И вдруг один из его приятелей худой, как смерть, чудак Херефон, служивший посмешищем всему городу, принес из Дельф, от пифии, ее отзыв о Сократе, как о мудрейшем из людей. Действительно ли сказала ему это пифия, или добряк, страстно привязавшийся к Сократу, сам придумал это для вящего прославления философа, неизвестно, но если кто был в Афинах изумлен-таки выступлением пифии, то это прежде всего Сократ. Он и раньше сближался с увлечением с философами из ионийской школы, и элеатской, за знаменитым Зеноном следовал даже на Самое, усердно посещал кружок Периклеса и пр., а теперь он еще больше расширил свои знакомства, бывая у разных поэтов, политиков, ремесленников, оружейника Пистиаса, знаменитой красавицы-гетеры Феодоты, и с удивлением убеждался, что в самом деле все они решительно ничего не знают. И постепенно он уперся в мысль, что знание для человека единственное благо, а невежество единственное зло и источник всякого греха. Он совершенно, к великому горю бурной Ксантиппы, забросил семью, которую должен был теперь кормить старший сын ее от первого мужа, Лампроклес, и, если бы не друзья его, которые тихонько помогали ему — другие наставники в мудрости не стеснялись заламывать со своих учеников огромные гонорары, — он и совсем задохнулся бы в нищете. Тогда всякие ремесленники презирались — спартанцы не терпели их, в Фивах закон запрещал избирать в магистратуру людей, которые в течение десяти лет не воздерживались от всякого ремесла или торговли, а потом Платон и Аристотель выражали даже мнение, что ремесленники и торговцы не должны пользоваться гражданскими правами — но в особенности презирались люди, продававшие свой умственный труд. Когда Изократ оказался вынужденным открыть школу красноречия и принимать деньги, он плакал от стыда.

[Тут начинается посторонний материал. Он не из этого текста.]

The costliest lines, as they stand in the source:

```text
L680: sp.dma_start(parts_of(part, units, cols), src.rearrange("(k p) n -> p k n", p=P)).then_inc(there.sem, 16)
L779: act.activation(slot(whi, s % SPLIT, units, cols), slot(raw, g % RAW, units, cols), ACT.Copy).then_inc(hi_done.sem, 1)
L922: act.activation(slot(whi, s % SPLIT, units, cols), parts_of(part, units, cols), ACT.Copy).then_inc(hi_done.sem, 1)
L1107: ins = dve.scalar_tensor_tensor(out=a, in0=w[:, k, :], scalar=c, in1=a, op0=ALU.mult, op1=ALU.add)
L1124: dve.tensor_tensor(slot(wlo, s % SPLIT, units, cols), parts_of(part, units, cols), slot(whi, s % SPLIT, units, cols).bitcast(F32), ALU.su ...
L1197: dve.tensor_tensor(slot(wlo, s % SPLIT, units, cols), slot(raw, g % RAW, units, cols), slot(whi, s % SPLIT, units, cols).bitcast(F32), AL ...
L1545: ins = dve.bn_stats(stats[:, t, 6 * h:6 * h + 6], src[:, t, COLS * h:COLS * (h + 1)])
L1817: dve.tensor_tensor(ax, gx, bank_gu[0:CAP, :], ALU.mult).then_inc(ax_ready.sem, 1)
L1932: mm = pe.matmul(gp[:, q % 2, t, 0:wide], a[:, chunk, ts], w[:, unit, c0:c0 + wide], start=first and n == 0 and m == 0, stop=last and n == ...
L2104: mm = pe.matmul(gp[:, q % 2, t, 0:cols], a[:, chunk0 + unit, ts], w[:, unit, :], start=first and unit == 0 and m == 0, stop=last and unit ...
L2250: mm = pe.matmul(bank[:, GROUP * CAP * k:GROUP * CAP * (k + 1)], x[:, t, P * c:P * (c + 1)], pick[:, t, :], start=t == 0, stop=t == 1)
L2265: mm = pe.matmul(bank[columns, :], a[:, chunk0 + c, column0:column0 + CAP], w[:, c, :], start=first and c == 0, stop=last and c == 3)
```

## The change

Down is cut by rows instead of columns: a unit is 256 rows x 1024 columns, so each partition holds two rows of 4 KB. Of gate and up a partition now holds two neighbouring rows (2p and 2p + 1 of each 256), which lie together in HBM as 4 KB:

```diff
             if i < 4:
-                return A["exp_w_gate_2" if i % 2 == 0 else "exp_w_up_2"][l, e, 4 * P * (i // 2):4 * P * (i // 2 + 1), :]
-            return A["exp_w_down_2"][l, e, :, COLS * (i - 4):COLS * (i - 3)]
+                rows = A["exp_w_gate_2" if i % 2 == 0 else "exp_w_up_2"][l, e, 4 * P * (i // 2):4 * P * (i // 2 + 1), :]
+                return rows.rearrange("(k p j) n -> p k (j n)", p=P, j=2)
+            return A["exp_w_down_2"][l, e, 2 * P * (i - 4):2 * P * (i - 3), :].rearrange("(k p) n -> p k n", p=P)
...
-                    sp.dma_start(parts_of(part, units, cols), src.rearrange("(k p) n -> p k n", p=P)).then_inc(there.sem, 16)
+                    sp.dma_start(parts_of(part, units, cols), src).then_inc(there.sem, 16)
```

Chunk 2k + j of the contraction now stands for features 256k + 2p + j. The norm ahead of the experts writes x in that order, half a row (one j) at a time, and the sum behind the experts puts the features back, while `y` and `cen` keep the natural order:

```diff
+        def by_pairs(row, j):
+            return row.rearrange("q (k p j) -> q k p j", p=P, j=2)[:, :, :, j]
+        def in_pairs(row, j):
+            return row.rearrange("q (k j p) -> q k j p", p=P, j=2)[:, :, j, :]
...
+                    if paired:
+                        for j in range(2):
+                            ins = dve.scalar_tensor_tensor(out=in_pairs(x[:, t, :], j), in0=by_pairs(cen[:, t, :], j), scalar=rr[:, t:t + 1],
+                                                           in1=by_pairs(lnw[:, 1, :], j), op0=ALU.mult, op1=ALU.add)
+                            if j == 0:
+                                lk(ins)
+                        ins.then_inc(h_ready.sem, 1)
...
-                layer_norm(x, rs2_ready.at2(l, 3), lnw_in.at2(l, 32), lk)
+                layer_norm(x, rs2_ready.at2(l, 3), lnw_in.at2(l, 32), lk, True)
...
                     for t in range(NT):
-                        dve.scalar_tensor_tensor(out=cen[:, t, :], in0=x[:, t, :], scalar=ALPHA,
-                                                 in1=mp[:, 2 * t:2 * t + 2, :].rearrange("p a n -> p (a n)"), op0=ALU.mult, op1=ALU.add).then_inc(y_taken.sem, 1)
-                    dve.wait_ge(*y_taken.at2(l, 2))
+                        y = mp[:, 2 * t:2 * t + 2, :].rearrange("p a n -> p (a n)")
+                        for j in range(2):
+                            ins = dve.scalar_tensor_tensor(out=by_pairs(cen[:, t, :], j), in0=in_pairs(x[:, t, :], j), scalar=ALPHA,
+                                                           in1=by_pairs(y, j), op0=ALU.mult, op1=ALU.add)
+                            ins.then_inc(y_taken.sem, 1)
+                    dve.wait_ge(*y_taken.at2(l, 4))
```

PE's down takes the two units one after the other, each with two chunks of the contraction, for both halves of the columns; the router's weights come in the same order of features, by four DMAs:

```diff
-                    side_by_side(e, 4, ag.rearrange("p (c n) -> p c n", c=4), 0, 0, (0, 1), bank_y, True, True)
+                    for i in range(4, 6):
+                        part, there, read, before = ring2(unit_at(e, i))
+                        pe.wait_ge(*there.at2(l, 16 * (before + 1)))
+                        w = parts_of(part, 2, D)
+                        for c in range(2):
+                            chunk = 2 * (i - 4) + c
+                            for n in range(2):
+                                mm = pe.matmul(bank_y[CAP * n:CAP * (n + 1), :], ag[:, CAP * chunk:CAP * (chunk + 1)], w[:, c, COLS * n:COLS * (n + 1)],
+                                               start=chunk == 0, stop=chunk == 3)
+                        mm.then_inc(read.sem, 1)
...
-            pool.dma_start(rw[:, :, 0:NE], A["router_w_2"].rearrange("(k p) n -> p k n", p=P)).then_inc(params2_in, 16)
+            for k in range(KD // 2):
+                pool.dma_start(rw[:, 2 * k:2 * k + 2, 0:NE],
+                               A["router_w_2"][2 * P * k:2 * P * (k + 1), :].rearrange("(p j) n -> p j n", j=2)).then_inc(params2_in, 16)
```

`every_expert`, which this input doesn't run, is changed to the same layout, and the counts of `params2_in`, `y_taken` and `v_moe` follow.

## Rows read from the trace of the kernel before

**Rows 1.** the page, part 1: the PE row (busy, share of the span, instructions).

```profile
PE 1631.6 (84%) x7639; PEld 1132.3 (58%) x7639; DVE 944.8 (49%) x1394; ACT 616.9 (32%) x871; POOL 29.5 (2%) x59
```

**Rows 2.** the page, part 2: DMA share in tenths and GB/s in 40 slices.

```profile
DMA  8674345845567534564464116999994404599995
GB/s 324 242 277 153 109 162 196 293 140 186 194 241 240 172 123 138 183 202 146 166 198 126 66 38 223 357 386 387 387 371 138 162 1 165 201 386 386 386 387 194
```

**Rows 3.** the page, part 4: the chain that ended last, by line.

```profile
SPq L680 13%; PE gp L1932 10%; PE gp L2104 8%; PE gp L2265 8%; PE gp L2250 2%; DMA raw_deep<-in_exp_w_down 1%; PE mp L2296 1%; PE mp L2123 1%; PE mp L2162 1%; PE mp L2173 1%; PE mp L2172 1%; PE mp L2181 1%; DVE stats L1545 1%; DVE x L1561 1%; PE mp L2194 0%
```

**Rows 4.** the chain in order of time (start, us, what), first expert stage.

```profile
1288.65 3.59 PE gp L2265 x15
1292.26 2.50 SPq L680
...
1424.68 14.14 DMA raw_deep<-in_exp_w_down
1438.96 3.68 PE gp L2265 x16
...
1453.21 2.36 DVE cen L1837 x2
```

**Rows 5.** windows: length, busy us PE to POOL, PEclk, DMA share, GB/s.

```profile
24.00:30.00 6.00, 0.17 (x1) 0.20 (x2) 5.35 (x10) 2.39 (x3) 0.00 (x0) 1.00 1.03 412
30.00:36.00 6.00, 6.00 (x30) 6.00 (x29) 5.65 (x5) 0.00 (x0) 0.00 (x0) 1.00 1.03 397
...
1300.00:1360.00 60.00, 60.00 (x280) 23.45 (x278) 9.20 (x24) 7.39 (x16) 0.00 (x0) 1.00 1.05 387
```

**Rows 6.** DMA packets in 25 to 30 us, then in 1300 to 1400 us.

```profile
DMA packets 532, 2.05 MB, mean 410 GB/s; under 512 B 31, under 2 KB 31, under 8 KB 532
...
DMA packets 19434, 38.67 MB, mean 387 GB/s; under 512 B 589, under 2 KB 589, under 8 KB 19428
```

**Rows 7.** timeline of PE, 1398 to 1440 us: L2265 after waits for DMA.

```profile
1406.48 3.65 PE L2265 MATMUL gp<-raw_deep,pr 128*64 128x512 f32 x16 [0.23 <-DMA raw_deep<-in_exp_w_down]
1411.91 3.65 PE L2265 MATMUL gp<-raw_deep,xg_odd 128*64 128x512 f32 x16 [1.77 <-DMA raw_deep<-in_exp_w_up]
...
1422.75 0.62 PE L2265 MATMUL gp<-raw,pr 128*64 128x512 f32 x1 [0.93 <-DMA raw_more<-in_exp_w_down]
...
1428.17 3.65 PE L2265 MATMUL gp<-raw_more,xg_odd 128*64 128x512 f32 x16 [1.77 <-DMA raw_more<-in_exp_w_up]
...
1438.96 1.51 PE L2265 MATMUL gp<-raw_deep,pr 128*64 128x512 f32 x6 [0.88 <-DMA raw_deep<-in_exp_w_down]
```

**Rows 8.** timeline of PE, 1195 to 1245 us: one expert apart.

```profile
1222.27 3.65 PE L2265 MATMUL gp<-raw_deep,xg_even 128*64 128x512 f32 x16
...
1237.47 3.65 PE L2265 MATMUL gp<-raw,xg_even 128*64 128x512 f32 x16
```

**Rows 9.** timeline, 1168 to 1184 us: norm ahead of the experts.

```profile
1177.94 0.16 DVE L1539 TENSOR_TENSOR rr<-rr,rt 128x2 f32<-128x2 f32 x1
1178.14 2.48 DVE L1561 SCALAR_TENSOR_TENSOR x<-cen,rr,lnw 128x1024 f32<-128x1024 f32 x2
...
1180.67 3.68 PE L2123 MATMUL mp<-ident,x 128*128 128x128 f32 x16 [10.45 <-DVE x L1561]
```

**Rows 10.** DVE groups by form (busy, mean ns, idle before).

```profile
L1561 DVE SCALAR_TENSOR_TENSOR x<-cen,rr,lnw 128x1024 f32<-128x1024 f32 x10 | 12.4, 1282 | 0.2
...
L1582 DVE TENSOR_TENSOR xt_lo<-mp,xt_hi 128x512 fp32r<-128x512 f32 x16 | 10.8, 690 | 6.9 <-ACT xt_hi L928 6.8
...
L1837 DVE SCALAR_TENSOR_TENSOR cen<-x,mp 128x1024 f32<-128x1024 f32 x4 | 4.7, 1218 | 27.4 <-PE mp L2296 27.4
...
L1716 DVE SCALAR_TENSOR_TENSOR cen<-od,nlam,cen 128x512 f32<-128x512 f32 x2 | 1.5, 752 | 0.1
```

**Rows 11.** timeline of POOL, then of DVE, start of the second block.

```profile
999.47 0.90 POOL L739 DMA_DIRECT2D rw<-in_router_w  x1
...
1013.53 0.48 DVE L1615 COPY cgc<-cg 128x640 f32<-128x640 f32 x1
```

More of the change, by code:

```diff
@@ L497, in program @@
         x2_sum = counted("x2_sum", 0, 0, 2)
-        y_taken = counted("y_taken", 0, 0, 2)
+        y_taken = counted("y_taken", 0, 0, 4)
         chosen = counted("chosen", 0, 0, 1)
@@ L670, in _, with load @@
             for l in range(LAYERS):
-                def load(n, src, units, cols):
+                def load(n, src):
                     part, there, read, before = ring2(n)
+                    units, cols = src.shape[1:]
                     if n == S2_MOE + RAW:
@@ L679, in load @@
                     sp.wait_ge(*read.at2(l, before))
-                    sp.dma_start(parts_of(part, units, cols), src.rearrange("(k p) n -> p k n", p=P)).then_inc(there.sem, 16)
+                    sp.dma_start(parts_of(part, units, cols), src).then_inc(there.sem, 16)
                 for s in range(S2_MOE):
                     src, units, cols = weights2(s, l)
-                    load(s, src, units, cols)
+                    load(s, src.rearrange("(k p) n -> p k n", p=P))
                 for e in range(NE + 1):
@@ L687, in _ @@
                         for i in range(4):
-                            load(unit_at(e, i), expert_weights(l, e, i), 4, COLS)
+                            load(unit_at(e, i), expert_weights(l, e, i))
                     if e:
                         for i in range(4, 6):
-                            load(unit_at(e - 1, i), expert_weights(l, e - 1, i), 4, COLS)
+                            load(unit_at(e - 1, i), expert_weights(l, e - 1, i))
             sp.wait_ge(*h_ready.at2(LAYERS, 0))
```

Мысль, что он так, может быть, и упустит случай переговорить с Сократом наедине, заставила Дориона тихонько прокашляться, и он обратился к Сократу:
— Учитель…
— Я совсем не учитель… — живо обернулся к нему Сократ, не терпевший такого титула. — Я такой же ученик, как и ты…
Дорион не мог сдержать улыбки.
— Раз ты всех учишь, значит, ты учитель… — сказал он. — Но не будем спорить. Я хотел задать тебе несколько вопросов о том, что меня в твоих словах смущает…
— Говори, говори, Дорион…
— Первое это твое постоянное повторение слов Хилона, написанных на дельфийском храме: «Познай самого себя». Люди читают там эту надпись века, но я решительно не вижу, чтобы у них из этого что-нибудь вышло. И потом это твое «я знаю только то, что я ничего не знаю»… Раз это так, то надо только молчать, а ты — учишь. Значит, ты знаешь достаточно не только для себя, но и для других даже. Ты то и дело противоречишь самому себе. И из этого надо как-то вылезти. Я не понимаю этого твоего «познай самого себя»…
— Почему? — с удивлением спросил Сократ и даже остановился.
— Да потому, что, если ты только начнешь познавать самого себя, углубишься себе в душу, ты встречаешь на пути — и очень скоро — только глубокий мрак, в котором не видно решительно ничего… И даже до этого конечного мрака, в котором теряется все, видишь ли ты там действительно себя или… только воображаешь это, а на самом деле ловишь только тени. Эта ночь со звездами менее темна, чем та, которую находишь в себе… И если бы я был софистом, который любит играть словами, я указал бы тебе на внутреннее противоречие твоего утверждения, что ты знаешь только то, что ничего не знаешь, ибо если ты знаешь хотя бы только то, что ты ничего не знаешь, то ты никак уже не можешь сказать, что ты не знаешь ничего. Но я не люблю трескотни пустых слов. Я давно уже понял, как бессилен человек в слове своем. Но тут я все же сказал бы вслед за Горгием точнее: я знаю только то, что я знаю. Понятно, этого очень мало, но все же это кое-что. Но из всего того, что я знаю, Сократ, менее всего я знаю и менее всего могу я узнать — себя…
— Продолжай, продолжай… — с интересом сказал Сократ, любовно глядя на нарядно сияющий над засыпающим городом Акрополь. — Продолжай…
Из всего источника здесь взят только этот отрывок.